Взволнованный своими несчастьями кондуктор при виде появившегося человека притих.

— Это я так, с господами. Спокойной ночи, господа!

Он встал, помялся, что-то хотел сказать, опять сказал: "покойной ночи" — и вышел к товарищу в каком-то раздумье.

Долго еще шумели вокруг нас, долго дрожала самоварная крышка. Наконец все успокоилось…

4

Город N стоит на крутом берегу Оки, окаймленный со всех сторон глухим лесом, который виднелся нам с каждого перекрестка, когда я и какой-то студент, также спешивший домой, на другой день поутру направлялись к реке. Город был большой, торговый. По сторонам улицы виднелись трактиры, постоялые дворы с растворенными воротами; у одних ворот был нарисован на заборе мужик в таком виде: одной рукой он снял шляпу, а другой указывал на ворота, приглашая проезжающих пожаловать туда. Везде, и на улицах и на постоялых дворах, было множество народу. Повсюду котомки, узелки, возвышающиеся на крыльцах лавок, на ступенях кабаков, вместе с разным проходящим народом.
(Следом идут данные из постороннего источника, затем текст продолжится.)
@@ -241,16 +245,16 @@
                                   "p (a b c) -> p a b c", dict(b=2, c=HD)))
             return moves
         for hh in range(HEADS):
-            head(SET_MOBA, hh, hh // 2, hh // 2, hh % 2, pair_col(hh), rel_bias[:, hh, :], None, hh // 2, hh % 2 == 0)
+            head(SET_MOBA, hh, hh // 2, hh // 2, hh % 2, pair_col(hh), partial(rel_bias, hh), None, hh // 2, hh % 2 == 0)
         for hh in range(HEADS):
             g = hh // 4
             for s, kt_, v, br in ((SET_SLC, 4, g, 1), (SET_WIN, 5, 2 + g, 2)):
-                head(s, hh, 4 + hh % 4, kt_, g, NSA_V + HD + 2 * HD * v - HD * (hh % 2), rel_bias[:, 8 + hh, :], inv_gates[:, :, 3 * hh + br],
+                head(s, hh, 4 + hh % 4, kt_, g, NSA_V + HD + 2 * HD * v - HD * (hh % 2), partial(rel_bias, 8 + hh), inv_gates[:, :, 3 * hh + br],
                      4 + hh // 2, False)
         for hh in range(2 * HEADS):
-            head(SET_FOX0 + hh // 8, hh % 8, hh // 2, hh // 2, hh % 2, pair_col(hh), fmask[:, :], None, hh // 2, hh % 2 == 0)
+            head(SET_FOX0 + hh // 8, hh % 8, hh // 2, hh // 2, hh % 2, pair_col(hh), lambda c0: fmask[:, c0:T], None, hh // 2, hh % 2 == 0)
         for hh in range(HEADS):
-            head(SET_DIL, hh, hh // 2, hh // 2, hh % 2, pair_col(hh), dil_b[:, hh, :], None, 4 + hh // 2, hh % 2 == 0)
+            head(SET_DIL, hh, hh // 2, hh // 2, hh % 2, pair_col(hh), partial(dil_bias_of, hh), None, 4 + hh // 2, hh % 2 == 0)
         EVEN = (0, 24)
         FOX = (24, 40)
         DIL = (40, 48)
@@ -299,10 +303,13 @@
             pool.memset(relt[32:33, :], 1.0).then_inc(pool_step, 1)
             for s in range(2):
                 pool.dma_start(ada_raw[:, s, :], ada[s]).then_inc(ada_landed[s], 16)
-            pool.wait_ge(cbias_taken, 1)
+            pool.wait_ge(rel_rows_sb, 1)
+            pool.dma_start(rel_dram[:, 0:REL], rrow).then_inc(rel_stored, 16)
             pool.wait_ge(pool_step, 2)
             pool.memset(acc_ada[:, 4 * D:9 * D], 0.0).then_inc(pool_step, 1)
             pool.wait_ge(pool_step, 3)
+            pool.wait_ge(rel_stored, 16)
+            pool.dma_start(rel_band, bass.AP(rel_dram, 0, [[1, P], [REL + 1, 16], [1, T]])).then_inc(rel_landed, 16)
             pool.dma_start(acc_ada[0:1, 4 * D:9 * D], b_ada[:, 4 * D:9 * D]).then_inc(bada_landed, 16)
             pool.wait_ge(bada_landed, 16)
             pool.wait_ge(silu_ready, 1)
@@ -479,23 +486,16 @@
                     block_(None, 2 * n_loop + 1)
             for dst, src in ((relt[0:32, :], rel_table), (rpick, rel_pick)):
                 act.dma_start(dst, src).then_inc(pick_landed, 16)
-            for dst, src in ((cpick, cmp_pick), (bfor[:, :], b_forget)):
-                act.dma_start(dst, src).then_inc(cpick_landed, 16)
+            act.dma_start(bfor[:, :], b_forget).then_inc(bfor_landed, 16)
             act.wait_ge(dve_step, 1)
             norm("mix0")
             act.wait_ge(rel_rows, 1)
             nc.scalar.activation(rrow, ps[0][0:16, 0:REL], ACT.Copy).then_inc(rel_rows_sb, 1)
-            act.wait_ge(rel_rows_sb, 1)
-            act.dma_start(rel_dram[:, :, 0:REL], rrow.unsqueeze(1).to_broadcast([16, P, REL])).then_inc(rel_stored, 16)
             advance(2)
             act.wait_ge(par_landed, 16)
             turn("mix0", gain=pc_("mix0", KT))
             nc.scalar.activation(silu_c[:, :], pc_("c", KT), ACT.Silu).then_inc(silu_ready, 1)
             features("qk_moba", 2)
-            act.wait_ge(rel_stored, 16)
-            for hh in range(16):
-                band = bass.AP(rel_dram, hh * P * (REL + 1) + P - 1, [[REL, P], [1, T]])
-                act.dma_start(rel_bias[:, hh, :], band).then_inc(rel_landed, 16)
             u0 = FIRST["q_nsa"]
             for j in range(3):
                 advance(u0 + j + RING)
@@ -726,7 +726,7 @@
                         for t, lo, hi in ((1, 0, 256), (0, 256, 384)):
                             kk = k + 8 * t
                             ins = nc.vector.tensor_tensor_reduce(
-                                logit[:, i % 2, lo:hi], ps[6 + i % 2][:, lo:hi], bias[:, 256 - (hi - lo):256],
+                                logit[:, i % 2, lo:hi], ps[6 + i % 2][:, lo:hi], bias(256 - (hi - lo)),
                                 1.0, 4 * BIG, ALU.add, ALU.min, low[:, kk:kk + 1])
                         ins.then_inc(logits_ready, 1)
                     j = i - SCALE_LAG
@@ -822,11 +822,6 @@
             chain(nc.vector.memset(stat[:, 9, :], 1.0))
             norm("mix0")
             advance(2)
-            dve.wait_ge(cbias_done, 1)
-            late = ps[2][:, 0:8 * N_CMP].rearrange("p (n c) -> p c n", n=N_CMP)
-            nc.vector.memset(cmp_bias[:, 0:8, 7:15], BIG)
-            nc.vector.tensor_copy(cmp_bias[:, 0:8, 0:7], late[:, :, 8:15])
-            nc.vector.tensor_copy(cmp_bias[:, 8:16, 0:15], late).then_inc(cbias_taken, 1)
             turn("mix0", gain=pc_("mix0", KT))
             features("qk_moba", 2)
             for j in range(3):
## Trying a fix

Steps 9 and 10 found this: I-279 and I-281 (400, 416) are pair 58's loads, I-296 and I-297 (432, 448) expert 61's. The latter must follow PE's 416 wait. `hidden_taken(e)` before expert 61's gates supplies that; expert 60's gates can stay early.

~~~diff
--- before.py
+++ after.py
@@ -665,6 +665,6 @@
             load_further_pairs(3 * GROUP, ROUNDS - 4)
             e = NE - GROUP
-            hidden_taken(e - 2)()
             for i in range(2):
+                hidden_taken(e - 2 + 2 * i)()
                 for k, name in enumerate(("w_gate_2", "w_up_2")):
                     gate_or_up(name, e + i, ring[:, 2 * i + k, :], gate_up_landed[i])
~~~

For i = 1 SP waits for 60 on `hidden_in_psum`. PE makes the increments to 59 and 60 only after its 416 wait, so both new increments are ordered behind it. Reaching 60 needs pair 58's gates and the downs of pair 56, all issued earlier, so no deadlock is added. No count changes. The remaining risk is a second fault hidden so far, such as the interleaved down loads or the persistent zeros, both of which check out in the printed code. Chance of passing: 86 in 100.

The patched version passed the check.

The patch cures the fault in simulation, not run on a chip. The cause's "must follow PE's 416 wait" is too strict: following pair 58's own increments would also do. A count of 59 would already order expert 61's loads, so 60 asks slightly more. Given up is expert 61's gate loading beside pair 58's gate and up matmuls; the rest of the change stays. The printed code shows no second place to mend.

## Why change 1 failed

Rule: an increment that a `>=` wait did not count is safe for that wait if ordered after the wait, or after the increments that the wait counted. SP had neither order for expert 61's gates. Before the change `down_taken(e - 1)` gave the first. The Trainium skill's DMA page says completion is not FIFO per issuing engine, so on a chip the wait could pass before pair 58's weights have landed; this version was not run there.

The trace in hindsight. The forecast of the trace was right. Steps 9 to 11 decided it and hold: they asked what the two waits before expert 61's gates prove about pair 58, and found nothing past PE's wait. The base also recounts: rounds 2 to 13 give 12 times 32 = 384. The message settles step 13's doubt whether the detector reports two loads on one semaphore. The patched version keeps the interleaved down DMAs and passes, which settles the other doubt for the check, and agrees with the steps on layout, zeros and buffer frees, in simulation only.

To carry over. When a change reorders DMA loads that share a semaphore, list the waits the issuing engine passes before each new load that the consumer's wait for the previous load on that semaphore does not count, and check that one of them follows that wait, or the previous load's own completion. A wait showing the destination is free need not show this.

Тут плотники, богомольцы, маляры, у которых еще не сошли с сапог и шапки признаки мелу и известки; солдаты с расстегнутыми нагрудниками и с трубками в зубах. Особенно много было народу у самой реки, где на вязком и топком берегу были сложены кучи досок и камня для строящегося через реку моста; здесь же виднелись колья, обмотанные толстым паромным канатом, который лежал тут же на берегу, свернутый большими кольцами.